I recently fired a small tigertail mine to use up some leftover stars and managed to get a nice photo. It was fairly windy on the night as you can see from the way the stars are blown to the left, despite this, i think the photo looks fantastic (even if i do say so myself).

 

http://img99.imageshack.us/img99/5089/imgp0569sy8.jpg

 

Hope to see some of your work soon!

Posted

nath0r, that looks absolutely amazing, those look like really long burning tiger tails, or the wind was the equivalent of a hurricane. As for the list:

 

potassium perchlorate

red gum

PVC

Barium carbonate/ nitrate

Strontium carbonate/ nitrate

aluminum, varying mesh sizes

parlon

 

Chlorine donors are important, makes your stars much more impressive.

Posted

I recomend,

 

Potassium Perchlorate

Ammonium Perchlorate

Strontium nitrate

Barium nitrate

Parlon

PVC

Saran

Al powder -325 mesh

MgAl powder -325 mesh

Hexamine

Copper oxide

 

You should be able to make most anything with these.

Posted
I recomend,

 

Potassium Perchlorate

Ammonium Perchlorate

Strontium nitrate

Barium nitrate

Parlon

PVC

Saran

Al powder -325 mesh

MgAl powder -325 mesh

Hexamine

Copper oxide

 

You should be able to make most anything with these.

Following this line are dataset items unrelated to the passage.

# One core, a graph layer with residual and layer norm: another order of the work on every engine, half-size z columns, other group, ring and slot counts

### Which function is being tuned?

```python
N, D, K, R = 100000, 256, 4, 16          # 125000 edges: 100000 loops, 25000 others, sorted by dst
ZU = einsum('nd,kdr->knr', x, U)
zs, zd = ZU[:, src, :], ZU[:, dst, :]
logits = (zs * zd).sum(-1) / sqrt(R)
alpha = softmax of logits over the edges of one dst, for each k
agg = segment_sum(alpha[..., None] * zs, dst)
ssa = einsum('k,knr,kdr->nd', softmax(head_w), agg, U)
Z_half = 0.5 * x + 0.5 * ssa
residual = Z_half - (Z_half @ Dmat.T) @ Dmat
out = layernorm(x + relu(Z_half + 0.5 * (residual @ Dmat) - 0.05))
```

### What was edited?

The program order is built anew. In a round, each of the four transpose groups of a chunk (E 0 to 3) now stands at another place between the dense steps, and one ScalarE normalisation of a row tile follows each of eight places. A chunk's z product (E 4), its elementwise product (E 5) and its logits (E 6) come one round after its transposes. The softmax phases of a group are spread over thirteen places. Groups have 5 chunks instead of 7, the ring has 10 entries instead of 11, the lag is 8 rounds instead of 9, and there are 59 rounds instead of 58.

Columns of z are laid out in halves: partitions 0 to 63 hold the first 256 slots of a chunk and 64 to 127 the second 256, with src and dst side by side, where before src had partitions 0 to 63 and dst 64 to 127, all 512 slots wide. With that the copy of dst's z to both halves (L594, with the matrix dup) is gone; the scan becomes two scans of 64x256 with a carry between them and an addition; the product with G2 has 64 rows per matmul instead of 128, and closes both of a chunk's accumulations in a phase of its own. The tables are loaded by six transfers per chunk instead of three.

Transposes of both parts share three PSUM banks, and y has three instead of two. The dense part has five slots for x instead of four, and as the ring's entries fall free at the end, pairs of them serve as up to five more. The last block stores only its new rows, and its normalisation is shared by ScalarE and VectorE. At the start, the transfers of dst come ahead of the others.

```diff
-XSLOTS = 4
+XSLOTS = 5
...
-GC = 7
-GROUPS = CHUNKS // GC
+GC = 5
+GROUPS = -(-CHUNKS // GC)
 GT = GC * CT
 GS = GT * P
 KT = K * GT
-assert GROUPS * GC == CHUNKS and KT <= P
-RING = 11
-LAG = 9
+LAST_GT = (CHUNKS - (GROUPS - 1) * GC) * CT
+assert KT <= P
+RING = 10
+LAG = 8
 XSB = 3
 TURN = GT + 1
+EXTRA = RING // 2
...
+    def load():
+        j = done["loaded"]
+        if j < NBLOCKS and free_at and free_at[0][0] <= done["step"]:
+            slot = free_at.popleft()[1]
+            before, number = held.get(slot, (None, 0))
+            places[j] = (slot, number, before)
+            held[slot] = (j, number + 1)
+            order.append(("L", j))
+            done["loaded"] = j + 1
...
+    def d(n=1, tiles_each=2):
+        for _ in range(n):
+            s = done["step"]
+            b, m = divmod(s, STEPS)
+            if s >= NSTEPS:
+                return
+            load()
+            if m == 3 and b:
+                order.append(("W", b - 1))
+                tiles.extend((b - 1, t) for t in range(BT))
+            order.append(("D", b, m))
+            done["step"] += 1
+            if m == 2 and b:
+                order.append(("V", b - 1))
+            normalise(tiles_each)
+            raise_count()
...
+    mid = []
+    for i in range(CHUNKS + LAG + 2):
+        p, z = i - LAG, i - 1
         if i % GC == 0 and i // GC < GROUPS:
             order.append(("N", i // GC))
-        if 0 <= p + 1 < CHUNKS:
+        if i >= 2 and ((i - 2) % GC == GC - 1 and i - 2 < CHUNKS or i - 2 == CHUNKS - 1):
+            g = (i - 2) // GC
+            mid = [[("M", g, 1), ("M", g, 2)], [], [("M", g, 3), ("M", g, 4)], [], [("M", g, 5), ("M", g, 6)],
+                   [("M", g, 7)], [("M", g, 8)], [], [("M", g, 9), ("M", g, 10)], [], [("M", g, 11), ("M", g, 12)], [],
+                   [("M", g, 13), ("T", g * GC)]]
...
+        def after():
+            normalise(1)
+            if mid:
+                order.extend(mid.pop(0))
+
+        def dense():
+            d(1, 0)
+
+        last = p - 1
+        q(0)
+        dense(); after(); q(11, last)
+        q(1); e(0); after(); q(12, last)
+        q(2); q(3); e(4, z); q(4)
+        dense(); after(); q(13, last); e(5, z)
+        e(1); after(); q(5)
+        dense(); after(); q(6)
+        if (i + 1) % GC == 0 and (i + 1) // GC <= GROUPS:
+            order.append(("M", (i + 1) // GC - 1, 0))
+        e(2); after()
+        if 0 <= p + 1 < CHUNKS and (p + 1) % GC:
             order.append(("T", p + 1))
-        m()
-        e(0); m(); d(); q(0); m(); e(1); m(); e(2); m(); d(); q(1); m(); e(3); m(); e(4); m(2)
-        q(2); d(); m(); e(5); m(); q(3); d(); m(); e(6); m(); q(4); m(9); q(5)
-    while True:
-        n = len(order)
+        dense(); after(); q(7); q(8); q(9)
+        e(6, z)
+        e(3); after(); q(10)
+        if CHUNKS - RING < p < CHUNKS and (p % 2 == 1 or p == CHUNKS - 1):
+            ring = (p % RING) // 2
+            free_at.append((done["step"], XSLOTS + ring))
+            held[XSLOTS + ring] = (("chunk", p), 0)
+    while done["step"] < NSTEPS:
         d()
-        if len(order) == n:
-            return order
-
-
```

Why have so many oxidizers?

Posted

The oxidisers often double as colorants. In my opinion the nitrates of barium and strontium make superior colors to the carbonates otherwise used. I can't say I completely agree with these lists. They tend to be focused on color stars, which IMO, are a big step from BP. Generally after one produces BP, the BP type stars are next. Charcoal streamers, glitters, firefly, flitter, etc.

 

From where you are I'd get some of the following:

 

Barium Carbonate

Barium nitrate

Red Iron Oxide

Atomized aluminium in the 200-400 mesh range, bit larger the better

-200 mesh MgAl

Boric acid

Antimony Trisulfide - not neccesary but involved in most of my favorite glitters

 

If you want to do colors, I suggest green as the barium nitrate used is extremely useful in other areas where as some of the other colorants don't find as much use.

 

Saran is my favorite chlorine donor, but any will work

Red Gum

Potassium Perchlorate (very important)

 

For red you'll want to pick up:

Strontium nitrate

 

For blue you'll want:

Copper Oxide

Parlon

 

For some nice long tailed comets:

Charcoal 80 mesh

Coarse Flitter Aluminum

Posted
If a formula would call for Parlon, would substituting Saran in the right proportions bring on the same effects?
Posted
Please avoid making one word posts when not neccesary. Saying "ok" or "thanks" is completely useless and just takes up space. Continual doing so is in general considered to be post whoring.